Do you want to discuss truly dangerous drugs?  Consider SSRI antidepressants.  They are associated with a boatload of suicides, such that they are labelled with "black box" warnings, used for only the riskiest drugs.  Yet according to NBC, 12% of Americans take antidepressants, most of which are SSRIs.  They are associated with cardiac toxicity and arrhythmias, especially if taken with certain other drugs.  Are our public health officials using the media to warn us about this major public health risk?  


Chloroquine, and the related drug hydroxychloroquine, are naturally associated with some risk, as are all drugs.  But they have a very interesting benefit:  they kill SARS-2. They may also reduce the excessive inflammatory response that often leads to death.
 They have no "black box" warning and are sold over the counter in many countries.

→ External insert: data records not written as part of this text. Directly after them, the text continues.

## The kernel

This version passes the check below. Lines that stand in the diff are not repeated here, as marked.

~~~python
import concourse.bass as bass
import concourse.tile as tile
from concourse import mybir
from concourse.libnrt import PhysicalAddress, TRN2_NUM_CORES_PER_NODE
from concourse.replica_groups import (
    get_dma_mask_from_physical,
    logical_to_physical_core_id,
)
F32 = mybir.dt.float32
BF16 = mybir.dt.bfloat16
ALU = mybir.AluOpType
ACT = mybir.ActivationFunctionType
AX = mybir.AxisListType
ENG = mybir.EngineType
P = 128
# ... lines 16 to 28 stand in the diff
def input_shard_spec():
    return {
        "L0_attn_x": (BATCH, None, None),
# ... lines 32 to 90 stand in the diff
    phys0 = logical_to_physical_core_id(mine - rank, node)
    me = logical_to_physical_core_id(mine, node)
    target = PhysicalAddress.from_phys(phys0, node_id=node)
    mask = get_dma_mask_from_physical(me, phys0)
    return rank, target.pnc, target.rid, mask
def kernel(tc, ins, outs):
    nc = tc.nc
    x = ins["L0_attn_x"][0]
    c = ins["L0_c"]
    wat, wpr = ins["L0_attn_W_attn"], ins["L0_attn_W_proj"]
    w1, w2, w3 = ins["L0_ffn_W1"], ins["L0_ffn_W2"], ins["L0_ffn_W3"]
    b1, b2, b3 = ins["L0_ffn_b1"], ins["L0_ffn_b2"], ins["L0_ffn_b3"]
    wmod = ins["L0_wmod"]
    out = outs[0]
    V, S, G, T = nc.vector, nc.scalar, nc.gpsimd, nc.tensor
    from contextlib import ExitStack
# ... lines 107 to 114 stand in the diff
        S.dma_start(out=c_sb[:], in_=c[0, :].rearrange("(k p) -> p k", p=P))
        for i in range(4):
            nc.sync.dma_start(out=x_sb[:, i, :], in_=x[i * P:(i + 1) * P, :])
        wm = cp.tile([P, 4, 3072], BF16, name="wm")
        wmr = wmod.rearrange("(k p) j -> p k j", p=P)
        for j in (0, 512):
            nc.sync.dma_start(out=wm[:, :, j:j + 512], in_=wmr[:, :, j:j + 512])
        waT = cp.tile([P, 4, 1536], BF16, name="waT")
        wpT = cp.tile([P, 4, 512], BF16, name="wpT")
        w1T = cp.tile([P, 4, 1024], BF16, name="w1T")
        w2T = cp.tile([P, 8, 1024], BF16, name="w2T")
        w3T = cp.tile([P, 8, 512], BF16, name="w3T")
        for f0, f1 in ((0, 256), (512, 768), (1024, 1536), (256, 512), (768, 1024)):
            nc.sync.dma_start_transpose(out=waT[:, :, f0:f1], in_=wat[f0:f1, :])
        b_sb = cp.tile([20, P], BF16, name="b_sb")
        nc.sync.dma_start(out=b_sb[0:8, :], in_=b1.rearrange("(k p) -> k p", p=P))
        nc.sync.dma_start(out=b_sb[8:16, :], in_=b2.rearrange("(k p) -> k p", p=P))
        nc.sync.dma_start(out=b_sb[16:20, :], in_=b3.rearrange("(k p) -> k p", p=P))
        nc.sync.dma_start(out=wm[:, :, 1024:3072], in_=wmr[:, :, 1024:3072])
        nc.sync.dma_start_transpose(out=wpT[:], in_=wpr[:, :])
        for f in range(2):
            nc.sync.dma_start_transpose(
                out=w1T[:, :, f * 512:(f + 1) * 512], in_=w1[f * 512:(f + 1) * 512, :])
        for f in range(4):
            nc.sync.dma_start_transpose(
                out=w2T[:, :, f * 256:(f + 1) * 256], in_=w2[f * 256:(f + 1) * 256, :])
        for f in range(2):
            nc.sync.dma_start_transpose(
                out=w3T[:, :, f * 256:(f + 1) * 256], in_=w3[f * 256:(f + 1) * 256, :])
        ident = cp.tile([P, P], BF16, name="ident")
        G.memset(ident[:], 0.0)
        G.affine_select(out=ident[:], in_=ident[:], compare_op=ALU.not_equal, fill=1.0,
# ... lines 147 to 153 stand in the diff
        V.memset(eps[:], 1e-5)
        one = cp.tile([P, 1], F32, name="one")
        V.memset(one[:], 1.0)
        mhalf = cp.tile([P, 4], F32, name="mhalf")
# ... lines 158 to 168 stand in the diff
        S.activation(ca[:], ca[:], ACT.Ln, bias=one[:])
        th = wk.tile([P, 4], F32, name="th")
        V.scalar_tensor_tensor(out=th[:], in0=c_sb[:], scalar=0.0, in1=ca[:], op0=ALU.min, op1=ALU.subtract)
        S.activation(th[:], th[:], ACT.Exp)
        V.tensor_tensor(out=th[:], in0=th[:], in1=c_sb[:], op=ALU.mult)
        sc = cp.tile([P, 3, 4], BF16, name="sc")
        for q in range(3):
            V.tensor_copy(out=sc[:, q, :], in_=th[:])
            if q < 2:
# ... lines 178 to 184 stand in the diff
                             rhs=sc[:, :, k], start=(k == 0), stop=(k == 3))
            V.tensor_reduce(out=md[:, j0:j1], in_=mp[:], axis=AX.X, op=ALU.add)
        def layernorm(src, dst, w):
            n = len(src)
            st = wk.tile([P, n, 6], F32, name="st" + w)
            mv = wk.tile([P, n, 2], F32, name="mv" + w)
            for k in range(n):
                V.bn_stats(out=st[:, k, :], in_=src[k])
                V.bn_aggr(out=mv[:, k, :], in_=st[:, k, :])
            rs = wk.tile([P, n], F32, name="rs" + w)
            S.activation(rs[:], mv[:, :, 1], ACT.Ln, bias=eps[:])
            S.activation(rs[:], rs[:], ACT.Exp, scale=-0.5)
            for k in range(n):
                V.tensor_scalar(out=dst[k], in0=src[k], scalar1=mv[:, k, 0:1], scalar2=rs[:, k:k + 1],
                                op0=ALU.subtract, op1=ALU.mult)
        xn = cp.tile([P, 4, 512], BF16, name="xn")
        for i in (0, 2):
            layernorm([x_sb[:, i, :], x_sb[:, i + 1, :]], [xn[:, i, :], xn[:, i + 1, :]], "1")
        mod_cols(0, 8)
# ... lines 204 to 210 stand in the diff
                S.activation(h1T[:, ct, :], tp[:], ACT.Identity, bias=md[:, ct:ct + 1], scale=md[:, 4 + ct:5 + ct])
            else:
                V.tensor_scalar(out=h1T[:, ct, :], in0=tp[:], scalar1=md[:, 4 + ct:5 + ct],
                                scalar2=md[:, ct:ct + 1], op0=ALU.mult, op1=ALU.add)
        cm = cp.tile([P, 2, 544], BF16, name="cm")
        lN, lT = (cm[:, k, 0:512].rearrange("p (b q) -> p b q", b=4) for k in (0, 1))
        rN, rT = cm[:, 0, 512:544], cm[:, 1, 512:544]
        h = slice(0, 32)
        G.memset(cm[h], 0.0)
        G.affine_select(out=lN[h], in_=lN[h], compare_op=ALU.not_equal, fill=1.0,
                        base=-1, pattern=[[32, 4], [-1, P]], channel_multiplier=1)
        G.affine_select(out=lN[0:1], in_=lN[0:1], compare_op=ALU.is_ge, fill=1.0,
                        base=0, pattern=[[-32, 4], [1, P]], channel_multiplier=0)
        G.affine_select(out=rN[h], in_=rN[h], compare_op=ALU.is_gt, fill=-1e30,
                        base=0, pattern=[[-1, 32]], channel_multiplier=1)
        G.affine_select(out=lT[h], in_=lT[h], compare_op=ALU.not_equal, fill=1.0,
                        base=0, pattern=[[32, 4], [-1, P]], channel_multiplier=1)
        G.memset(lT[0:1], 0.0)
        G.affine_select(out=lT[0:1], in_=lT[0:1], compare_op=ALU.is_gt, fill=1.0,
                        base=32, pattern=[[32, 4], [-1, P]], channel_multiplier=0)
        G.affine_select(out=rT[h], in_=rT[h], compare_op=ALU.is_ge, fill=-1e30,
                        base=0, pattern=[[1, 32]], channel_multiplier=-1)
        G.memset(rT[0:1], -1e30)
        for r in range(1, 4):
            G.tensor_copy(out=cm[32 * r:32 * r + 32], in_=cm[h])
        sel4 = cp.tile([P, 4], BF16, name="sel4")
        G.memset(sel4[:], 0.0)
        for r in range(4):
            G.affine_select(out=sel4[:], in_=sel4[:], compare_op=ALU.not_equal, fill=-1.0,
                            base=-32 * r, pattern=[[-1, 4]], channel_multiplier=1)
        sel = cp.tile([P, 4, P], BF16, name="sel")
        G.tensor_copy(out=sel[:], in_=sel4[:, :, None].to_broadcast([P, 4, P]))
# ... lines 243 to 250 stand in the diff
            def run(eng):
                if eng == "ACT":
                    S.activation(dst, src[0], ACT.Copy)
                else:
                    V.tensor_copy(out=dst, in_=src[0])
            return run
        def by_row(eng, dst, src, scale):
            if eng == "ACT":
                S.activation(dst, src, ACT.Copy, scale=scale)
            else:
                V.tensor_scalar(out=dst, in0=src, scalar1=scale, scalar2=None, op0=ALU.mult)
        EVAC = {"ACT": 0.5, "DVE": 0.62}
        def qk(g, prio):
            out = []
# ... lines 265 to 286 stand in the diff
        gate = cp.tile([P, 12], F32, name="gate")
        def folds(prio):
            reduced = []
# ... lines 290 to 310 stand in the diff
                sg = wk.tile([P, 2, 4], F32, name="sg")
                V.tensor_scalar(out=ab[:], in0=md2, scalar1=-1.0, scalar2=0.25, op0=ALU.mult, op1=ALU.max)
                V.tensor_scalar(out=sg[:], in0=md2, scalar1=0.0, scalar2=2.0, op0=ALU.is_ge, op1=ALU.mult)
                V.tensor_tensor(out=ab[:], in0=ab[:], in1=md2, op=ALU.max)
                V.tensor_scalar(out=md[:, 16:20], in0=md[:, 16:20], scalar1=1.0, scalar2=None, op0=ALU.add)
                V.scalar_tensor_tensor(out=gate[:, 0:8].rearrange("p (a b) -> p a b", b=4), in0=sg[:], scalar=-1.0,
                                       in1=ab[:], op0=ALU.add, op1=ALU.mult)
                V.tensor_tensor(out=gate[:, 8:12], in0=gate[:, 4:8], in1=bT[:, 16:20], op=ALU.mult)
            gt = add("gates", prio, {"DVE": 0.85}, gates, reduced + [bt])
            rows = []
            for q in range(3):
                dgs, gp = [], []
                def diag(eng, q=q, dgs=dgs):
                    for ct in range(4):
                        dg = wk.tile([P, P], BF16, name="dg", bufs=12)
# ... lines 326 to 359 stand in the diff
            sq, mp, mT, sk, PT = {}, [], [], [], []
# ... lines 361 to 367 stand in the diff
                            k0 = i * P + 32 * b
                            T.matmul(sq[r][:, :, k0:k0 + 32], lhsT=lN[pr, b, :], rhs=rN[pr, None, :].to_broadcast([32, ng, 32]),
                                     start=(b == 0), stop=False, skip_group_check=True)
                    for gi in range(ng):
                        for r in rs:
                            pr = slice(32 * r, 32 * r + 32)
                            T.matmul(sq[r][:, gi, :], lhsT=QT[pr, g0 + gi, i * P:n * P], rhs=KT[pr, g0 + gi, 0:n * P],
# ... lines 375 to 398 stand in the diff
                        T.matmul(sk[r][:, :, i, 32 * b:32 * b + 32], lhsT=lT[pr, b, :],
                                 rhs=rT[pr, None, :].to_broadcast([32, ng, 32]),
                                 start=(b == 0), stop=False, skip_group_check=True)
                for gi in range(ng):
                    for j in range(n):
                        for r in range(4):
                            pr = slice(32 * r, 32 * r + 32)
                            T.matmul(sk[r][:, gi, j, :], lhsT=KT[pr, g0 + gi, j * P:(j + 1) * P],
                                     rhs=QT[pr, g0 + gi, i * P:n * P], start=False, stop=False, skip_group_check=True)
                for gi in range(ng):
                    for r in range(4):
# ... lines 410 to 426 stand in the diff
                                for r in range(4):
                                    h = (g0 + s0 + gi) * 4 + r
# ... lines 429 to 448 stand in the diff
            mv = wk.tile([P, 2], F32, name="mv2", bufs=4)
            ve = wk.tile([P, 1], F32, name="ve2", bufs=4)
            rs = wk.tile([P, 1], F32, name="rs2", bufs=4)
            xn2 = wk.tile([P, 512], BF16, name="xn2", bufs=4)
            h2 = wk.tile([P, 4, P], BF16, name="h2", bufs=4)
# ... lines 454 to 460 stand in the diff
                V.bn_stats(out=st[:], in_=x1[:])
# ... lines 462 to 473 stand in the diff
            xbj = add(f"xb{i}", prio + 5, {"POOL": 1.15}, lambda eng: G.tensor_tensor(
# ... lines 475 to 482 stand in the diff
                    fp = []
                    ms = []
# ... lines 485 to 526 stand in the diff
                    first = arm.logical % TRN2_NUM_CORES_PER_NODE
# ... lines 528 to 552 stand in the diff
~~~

The FDA approves and labels drugs based on their risks and benefits.  Thus a cancer drug, which may kill you, is approved because the cancer may also kill you, and FDA reasons that a greater level of risk is warranted under the circumstances.

The primary risks of hydroxychloroquine are cardiac arrhythmia (not common, and generally only a problem when there is an interaction with other drugs the patient takes) or ophthalmic toxicity, which occurs almost exclusively with prolonged, cumulative use.  I check drug interactions when I prescribe hydroxychloroquine, and pharmacies do as well.  Used under these conditions it is a very safe drug.  I have prescribed it for lupus, Lyme disease and rheumatoid arthritis, and I took its cousin, chloroquine, for nearly a year for malaria prevention.  


Dr. Oz interviewed rheumatologist Daniel Wallace, MD (a favorite doc of mine for his writings on fibromyalgia) who has treated thousands of patients with hydroxychloroquine.  Dr. Wallace notes that as monotherapy (used alone, so there are no drug interactions), there are no reports in the medical literature of deaths from the drug. And none of his patients taking the drug have developed Covid-19.  At LA's Cedar-Sinai hospital, where he works, only one lupus patient on hydroxychloroquine, who took the drug intermittently,  has been admitted with Covid-19.  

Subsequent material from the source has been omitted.